С Голайтли чуть не сделался припадок от ярости, холода, всей этой путаницы, кандалов и головной боли, вызванной раной на лбу. Он опять начал объяснять, как все произошло. Когда он кончил и у него даже в горле пересохло, один из солдат сказал:
— Видал я нищих, которые притворялись и слепыми, и калеками, и помешанными, ну а такого, чтобы он выдавал себя за офицера, не видал.
Солдаты не сердились на Голайтли; они даже восхищались им. В буфете, приказав подать себе пива, они угостили и своего арестанта за то, что он «страсть как хорошо ругался». Они просили его рассказать все о приключениях рядового Джона Бинкля, когда он бродил на свободе, и это окончательно взбесило поручика. Если бы он владел собой, он стал бы ждать, пока не придёт офицер, но он попытался бежать.
Спине приходится очень больно от прикосновения к ней приклада Мартини, а промоченное, сморщившееся хаки очень легко рвётся, когда вас схватят за воротник два дюжих солдата.
У Голайтли сильно кружилась голова, когда он поднялся на ноги с сорочкой, разорванной спереди и почти во всю длину на спине. Он покорился уже своей судьбе, но в эту минуту подошёл лагорский поезд, а в нем оказался один из майоров, знавший Голайтли.
Вот как майор рапортует об этом деле:
«В буфете второго класса слышалась какая-то возня.
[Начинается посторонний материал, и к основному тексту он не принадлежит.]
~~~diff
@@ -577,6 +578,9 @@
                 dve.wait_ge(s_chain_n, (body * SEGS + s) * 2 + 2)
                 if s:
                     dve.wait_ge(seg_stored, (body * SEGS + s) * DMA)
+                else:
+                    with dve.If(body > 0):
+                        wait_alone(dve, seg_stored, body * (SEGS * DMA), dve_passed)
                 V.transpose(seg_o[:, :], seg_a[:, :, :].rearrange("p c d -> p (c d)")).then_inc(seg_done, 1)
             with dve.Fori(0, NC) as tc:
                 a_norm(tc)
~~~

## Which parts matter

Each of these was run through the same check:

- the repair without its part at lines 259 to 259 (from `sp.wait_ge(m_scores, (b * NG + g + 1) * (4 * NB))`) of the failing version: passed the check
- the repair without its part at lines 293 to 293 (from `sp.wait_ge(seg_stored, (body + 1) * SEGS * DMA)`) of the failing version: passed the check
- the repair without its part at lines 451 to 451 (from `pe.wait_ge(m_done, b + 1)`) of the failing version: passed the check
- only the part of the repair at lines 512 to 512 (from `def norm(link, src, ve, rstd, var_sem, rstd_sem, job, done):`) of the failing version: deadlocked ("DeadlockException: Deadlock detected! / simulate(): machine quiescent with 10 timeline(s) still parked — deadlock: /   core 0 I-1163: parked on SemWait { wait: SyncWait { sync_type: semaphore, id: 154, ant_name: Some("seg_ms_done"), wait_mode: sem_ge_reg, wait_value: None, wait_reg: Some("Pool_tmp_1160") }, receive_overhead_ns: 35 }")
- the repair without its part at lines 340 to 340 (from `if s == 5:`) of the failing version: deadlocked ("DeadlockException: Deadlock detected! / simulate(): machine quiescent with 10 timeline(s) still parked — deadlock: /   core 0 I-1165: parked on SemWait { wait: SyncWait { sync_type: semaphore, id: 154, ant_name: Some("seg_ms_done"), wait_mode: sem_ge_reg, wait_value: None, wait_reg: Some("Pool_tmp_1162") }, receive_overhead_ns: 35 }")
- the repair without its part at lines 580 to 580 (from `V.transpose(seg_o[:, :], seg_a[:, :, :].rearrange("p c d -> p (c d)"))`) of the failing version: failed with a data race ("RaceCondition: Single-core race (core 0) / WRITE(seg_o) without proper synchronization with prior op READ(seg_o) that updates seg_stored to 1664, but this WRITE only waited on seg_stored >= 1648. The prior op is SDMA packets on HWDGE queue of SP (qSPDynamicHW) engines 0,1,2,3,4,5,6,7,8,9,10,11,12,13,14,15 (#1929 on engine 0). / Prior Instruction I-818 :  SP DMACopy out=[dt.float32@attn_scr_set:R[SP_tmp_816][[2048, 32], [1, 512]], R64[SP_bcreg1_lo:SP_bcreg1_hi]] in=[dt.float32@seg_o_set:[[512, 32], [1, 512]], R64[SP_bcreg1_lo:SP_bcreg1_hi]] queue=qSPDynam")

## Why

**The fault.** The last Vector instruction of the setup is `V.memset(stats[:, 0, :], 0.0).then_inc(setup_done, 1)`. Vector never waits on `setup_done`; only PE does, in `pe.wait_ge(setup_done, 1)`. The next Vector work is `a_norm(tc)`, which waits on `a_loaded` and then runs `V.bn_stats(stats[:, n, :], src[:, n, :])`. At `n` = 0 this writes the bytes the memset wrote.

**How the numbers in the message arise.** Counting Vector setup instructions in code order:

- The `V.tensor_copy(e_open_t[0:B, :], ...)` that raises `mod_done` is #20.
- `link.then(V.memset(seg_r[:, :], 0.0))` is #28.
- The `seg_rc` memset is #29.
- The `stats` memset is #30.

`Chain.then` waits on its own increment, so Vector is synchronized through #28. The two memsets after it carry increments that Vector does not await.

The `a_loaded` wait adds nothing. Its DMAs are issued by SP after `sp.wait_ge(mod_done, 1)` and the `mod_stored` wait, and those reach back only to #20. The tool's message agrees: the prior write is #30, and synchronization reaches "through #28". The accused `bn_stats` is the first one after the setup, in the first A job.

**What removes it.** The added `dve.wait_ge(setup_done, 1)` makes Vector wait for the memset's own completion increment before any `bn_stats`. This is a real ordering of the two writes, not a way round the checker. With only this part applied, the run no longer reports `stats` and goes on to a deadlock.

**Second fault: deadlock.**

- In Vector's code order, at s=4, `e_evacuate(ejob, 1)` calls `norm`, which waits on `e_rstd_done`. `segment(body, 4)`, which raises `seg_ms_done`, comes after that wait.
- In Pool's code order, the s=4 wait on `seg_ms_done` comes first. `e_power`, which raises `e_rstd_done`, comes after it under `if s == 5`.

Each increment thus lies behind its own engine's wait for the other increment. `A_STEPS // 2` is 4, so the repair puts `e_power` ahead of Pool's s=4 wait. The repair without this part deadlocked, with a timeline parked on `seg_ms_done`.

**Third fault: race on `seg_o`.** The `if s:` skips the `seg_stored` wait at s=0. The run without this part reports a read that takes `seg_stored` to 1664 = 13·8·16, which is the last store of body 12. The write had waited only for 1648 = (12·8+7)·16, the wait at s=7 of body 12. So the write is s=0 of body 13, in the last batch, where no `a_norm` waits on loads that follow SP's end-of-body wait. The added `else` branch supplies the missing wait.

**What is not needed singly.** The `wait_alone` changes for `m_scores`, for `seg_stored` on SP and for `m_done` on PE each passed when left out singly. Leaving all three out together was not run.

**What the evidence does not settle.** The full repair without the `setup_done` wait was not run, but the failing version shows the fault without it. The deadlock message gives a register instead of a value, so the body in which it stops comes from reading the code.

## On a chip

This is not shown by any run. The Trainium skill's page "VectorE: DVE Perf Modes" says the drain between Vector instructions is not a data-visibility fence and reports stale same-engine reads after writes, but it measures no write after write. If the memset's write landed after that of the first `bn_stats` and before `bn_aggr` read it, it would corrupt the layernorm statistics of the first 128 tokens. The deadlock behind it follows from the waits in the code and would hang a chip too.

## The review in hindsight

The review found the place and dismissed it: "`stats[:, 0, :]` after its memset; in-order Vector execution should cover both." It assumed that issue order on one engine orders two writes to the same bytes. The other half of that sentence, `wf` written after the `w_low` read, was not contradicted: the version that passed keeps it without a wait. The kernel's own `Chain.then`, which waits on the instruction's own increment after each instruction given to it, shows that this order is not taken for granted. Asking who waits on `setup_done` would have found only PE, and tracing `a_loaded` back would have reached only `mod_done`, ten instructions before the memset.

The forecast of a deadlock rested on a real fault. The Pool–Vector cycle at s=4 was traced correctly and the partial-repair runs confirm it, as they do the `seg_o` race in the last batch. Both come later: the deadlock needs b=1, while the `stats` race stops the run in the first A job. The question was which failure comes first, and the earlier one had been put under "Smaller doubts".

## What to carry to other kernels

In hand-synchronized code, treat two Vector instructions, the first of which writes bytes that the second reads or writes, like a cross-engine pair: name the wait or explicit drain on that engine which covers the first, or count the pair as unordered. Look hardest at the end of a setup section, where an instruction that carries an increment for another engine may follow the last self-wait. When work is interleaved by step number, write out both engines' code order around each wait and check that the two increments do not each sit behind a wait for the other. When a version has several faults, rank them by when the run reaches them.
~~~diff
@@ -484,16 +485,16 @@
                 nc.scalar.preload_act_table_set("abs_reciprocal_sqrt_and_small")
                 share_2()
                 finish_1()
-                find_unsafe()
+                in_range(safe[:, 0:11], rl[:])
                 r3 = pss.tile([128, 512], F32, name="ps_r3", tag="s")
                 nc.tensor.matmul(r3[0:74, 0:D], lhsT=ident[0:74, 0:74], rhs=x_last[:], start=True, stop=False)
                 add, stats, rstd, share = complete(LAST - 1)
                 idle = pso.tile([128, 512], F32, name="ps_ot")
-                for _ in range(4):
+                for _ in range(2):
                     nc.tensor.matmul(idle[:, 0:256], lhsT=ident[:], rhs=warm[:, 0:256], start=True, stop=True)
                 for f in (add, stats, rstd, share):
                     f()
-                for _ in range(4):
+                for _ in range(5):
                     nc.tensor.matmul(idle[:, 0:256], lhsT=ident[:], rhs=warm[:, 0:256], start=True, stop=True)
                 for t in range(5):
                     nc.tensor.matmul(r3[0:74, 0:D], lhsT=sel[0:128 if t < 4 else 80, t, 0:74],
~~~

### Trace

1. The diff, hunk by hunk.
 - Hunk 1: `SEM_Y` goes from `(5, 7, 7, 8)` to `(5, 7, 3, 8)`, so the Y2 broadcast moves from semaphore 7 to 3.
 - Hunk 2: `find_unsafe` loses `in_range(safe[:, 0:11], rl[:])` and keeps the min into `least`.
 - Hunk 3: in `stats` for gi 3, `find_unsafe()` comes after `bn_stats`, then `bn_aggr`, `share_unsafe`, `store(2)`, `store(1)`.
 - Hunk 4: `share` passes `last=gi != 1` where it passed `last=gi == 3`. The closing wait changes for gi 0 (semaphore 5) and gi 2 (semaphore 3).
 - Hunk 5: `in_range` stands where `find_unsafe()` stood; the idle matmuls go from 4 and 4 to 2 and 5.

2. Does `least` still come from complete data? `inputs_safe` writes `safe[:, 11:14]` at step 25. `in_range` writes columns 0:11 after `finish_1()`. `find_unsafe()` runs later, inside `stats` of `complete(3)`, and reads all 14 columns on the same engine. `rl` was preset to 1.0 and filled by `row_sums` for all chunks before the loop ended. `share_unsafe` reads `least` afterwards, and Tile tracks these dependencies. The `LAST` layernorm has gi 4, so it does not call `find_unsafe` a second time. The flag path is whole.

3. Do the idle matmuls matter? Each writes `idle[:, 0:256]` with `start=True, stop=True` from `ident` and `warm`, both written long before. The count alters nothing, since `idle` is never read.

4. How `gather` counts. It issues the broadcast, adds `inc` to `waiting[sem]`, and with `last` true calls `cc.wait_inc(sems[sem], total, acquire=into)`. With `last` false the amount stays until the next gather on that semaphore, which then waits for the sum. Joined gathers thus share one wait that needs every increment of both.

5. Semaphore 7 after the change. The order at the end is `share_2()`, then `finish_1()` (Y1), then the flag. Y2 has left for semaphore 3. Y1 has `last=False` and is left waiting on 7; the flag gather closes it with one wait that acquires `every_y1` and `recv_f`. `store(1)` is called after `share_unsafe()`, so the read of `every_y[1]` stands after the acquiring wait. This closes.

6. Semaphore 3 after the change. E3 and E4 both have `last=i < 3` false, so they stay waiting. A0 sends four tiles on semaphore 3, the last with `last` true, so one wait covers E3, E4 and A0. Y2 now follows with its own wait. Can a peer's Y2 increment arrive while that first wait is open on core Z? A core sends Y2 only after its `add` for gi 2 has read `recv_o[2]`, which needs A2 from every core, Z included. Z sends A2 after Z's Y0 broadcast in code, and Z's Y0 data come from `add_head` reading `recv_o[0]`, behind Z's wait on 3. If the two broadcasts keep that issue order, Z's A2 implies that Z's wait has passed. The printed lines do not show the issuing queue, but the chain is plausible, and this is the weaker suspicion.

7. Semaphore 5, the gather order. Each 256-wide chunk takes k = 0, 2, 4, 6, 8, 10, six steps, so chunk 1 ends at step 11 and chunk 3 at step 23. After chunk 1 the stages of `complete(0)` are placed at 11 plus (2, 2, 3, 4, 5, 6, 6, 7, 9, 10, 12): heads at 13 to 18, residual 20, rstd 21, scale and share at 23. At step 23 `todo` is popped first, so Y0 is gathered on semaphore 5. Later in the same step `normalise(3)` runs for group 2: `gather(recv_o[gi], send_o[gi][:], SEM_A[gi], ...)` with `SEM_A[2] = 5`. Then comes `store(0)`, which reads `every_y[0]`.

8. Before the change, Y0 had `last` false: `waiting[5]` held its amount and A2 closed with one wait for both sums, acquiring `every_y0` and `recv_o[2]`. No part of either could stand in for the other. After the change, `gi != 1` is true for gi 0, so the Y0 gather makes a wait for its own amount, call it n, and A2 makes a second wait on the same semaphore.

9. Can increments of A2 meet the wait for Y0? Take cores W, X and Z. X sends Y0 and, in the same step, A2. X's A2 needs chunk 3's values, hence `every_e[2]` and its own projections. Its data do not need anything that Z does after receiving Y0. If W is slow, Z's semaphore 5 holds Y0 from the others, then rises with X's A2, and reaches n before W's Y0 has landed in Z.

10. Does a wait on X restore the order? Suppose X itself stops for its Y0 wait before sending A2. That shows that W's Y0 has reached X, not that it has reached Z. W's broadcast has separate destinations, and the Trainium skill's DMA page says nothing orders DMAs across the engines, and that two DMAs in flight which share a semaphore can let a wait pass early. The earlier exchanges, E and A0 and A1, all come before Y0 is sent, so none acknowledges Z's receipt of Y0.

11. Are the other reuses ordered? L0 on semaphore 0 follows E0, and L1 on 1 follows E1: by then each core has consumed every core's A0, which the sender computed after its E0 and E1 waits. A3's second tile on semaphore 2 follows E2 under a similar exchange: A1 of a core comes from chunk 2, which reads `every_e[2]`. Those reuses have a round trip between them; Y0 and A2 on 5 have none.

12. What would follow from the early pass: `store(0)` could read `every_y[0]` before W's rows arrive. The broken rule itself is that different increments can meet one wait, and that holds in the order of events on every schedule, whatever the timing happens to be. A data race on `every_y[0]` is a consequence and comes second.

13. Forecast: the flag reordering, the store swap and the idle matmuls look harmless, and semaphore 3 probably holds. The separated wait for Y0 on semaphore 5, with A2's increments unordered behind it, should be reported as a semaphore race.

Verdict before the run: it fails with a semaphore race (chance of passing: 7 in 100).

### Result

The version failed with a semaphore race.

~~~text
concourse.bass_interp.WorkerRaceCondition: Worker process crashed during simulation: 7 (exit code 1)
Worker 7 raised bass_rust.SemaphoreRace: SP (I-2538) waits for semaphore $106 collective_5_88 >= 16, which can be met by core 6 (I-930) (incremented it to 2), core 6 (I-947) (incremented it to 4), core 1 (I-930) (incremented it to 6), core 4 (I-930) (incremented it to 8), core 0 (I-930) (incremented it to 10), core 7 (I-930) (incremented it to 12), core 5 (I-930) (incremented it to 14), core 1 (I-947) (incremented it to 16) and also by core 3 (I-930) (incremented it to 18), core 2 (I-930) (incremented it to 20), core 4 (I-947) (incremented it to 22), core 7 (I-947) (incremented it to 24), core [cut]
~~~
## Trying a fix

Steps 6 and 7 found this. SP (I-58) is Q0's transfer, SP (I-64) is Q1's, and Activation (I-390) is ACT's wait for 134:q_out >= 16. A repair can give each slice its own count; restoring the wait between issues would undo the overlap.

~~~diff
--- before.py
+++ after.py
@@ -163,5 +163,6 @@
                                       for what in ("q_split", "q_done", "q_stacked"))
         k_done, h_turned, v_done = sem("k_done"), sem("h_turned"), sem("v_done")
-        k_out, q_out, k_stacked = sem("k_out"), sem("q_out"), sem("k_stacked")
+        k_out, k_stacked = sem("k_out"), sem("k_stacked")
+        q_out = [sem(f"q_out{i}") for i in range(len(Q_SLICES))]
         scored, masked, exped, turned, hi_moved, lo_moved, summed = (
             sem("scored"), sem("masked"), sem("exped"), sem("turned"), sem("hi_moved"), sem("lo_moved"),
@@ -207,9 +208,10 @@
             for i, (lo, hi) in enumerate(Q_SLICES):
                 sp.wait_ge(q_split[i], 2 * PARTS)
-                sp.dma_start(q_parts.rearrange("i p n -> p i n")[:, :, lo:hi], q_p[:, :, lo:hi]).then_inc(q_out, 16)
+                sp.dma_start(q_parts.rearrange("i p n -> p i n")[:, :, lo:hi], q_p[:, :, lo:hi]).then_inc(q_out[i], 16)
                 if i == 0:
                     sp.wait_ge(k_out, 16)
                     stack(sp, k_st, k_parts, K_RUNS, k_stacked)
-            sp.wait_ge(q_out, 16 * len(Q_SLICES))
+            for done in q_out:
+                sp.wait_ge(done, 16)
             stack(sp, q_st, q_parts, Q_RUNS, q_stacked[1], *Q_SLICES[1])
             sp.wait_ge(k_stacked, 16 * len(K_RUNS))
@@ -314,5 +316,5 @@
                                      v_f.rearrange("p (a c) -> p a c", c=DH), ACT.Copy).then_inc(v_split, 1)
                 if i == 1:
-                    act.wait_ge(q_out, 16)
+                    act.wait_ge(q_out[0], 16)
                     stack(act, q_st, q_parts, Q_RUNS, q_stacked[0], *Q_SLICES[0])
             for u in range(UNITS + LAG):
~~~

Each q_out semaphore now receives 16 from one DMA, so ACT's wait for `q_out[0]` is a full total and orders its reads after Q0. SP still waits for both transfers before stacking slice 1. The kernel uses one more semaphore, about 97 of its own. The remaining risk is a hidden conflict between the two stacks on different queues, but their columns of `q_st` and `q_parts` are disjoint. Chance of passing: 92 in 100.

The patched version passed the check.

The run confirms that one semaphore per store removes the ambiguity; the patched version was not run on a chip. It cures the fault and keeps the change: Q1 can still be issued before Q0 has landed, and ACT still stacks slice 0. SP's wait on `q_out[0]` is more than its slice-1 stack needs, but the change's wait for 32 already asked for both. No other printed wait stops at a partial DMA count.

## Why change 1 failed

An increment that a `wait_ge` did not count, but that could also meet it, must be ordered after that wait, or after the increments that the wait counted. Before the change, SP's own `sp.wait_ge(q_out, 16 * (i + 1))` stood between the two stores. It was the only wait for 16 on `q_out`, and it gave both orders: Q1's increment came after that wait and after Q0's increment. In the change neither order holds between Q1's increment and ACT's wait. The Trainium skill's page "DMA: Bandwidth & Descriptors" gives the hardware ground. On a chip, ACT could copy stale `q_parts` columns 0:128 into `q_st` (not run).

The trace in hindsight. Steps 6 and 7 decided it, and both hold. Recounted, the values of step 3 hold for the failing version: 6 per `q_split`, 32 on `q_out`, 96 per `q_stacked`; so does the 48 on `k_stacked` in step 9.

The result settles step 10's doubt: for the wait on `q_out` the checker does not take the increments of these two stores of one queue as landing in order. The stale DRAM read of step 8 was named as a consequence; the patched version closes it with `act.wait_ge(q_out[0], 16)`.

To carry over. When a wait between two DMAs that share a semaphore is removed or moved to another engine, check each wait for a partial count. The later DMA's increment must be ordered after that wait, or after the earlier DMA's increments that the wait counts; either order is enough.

Я пошёл туда и увидел перед собой самого отъявленного бродягу, какого я когда-либо видел. Сапоги и шпоры его были все в грязи и пивных пятнах. На голове у него было что-то вроде грязновато-белой навозной кучи, спускавшейся лохмотьями на плечи, довольно-таки поцарапанные. Рубашка была разорвана почти пополам, и он просил сторожа прочесть имя на её подоле. Так как рубашка была завёрнута через голову, я не мог сначала рассмотреть его лицо, но по тому, как он ругался, оправляя свои лохмотья, заключил, что он должен быть одним из низших чинов. Когда же он повернулся ко мне и я смог рассмотреть лицо с раной над одним глазом, размалёванное зеленой краской и с лиловыми полосами вокруг шеи, то я узнал Голайтли. Он очень обрадовался мне и выразил надежду, что я не стану рассказывать всей этой истории в собрании. Я и не рассказывал, но вы, если желаете, можете, так как Голайтли уехал теперь домой».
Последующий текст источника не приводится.